Sella Estate to toast Unification of Italy
Here I am as promised, with the second high-level experience in Piedmont a few weeks ago. We visited the Sella Estate, the main Lessona DOC producer in Upper Piedmont, where Nebbiolo (the Spanna type) resembles a mountain climber, thin and with tensed muscles. It is no coincidence that it is often blended with Vespolina to give it roundness and a fleeting pepper note.
The Sella family is, as the saying goes, native.

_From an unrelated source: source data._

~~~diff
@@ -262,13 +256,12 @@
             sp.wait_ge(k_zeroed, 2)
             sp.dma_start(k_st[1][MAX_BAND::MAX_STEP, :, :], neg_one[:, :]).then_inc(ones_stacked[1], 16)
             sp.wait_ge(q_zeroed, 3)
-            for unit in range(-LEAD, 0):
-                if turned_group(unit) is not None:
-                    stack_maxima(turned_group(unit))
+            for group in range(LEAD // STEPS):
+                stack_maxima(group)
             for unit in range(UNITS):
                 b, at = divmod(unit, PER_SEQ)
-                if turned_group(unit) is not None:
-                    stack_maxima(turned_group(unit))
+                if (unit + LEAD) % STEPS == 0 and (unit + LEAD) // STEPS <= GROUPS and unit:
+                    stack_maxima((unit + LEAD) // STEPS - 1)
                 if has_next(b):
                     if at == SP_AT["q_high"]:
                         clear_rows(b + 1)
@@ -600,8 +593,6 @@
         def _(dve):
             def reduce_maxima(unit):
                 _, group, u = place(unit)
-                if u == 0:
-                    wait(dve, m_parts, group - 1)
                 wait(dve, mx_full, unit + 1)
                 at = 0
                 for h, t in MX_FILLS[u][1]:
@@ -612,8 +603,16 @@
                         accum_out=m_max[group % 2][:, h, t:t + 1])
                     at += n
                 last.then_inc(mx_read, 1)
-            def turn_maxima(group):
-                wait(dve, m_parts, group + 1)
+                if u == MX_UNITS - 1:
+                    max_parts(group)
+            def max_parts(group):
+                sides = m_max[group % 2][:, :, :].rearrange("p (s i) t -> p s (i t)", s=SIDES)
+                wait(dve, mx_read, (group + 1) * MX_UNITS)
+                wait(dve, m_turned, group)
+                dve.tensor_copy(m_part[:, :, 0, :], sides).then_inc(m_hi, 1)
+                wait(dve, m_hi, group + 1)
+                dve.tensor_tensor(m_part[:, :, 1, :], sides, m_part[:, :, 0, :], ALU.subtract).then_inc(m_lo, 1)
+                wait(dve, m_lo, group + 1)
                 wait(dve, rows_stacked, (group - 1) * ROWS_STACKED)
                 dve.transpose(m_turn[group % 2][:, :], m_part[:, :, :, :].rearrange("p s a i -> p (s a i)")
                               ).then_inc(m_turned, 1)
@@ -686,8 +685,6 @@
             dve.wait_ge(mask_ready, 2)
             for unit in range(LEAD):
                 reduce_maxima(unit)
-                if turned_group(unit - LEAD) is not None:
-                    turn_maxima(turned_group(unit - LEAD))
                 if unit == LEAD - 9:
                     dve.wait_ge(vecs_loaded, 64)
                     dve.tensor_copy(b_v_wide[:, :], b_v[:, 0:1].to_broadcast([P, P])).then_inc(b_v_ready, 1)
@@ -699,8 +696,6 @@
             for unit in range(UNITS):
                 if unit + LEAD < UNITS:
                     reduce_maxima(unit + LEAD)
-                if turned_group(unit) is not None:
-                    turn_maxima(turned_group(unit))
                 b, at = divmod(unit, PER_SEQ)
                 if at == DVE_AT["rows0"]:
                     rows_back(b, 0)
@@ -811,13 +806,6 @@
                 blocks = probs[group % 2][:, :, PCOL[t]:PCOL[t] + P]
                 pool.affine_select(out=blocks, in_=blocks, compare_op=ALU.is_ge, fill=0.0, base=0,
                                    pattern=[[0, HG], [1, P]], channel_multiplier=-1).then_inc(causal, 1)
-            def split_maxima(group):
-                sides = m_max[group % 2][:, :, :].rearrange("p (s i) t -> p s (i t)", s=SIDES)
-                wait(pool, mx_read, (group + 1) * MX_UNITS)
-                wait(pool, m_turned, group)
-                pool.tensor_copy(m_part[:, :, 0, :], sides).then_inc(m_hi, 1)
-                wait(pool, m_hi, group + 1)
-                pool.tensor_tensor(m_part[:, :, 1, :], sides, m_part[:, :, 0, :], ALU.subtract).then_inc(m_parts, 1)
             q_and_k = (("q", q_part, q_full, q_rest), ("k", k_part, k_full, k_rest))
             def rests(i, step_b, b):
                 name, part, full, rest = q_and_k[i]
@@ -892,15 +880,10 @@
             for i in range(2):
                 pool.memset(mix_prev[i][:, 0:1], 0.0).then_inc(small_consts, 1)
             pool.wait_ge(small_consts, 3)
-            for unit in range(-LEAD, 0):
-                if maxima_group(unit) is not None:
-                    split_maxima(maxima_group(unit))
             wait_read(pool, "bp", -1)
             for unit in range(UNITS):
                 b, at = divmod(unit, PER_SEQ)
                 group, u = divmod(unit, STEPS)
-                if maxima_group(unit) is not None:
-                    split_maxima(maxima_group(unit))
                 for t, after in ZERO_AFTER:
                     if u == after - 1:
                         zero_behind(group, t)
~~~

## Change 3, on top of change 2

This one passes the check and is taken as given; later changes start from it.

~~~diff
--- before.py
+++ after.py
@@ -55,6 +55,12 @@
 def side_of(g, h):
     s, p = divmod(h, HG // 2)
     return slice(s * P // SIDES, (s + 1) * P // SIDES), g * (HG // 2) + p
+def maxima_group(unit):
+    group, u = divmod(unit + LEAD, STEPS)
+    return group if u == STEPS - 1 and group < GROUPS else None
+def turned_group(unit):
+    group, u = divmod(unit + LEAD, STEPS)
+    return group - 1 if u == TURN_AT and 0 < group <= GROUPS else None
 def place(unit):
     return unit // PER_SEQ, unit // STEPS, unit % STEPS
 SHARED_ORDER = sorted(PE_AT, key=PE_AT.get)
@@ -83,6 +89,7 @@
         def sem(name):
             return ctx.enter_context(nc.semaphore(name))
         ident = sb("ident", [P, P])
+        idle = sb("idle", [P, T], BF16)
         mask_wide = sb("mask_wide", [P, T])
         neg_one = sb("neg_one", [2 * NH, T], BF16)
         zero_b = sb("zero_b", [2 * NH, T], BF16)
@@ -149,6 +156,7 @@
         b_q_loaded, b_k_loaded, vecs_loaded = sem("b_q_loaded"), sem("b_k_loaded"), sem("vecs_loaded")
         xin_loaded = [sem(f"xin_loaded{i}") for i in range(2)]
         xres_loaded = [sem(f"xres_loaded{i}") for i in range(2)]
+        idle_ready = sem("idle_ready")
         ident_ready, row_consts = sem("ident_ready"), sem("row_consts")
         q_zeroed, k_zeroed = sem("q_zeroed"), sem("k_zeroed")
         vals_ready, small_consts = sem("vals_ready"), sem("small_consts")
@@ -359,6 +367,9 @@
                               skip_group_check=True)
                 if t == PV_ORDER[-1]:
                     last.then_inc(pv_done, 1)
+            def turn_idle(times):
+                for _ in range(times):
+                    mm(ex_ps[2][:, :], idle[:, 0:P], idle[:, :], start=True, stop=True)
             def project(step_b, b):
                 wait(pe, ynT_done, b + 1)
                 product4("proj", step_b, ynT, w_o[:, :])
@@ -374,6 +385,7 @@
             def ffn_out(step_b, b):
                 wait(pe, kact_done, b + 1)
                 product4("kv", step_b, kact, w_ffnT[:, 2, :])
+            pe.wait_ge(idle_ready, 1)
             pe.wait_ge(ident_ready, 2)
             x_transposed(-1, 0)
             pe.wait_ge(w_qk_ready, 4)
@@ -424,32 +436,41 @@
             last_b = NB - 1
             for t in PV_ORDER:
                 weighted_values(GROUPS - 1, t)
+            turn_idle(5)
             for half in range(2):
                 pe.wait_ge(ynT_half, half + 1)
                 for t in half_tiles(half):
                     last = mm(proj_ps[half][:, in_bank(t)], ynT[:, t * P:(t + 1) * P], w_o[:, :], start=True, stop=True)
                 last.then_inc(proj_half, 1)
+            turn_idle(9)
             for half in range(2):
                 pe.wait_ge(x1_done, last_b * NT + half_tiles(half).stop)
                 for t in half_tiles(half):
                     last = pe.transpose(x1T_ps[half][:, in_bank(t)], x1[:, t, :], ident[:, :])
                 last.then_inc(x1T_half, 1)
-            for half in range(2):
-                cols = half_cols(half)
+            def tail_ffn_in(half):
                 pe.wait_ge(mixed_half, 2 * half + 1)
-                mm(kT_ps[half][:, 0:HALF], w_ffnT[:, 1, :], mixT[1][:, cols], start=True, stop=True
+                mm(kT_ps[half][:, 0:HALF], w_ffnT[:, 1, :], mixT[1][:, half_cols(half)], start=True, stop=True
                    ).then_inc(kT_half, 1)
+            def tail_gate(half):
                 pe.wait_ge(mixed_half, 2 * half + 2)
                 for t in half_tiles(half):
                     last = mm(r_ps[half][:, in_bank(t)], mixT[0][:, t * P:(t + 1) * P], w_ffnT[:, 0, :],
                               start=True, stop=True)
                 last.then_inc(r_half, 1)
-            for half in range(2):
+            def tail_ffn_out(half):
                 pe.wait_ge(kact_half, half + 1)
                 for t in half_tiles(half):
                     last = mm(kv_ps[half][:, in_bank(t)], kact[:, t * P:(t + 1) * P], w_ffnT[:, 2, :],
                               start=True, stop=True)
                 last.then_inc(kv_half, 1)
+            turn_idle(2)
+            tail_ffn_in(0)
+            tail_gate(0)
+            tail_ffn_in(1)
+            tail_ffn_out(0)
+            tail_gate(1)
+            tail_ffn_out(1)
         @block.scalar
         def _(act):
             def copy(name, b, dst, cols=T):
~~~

Their ancestors have owned land here since the seventeenth century and they already started to expand in 1850 by buying property in Bramaterra, the neighbouring designation. We are in the province of Biella, in Upper Piedmont, between the paddy fields and Monte Rosa, which dominates the heroic landscape, like these rare wines with such low production that sometimes it is difficult to understand how the vigneron can make a profit. We would also like to mention Carema wine, at the entrance of the Valle d’Aosta, and Boca wine. All to be rediscovered.
Now the Sella Estate, managed by Marco Rizzetti, has a great project to recover some of the most suitable vinegrowing areas in Upper Piedmont. Here, between morainic-volcanic and marine-sandy soils, you can find all the great variety of expressions of Nebbiolo.
The currently-expanding Winery is renewing its vineyards in collaboration with Professor Cesare Intrieri, one of the leading viticulture experts in Italy. This year 800 quintals of grapes were harvested, which might possibly make 80 thousand bottles. The yield is too low and, contrary to what is often said, an excessively low quantity does not always mean high quality. It all depends on the canopy-fruit balance.
Today, average yield is 35 quintals per hectare. It is unsustainable from every point of view, this is why renewal has been started. For 45 years the Sella family were the only producers: Lessona could have been considered a monopoly. In all probability, the minister Quintino Sella, a leading politician, toasted to the Unification of Italy with this wine (certainly not a DOC then). Even at that time, it seems to have been a very sought after wine.
Now there are six producers. So, not many more than before. And the Sella family have started to look for hidden treasure in their area. Their contribution is fundamental, otherwise an enormous historical-vinegrowing heritage would be lost.
At the end of the tour we tasted the estate’s wines and, if you happen to be passing in this area at the foot of the Alps, we recommend not missing Lessona DOC 2009, Bramaterra DOC 2010 and the excellent Omaggio a Quintino Sella Lessona DOC 2007, intense aromas of violet and strawberry, slight notes of toastiness and dark jam, complex and lingering on the palate.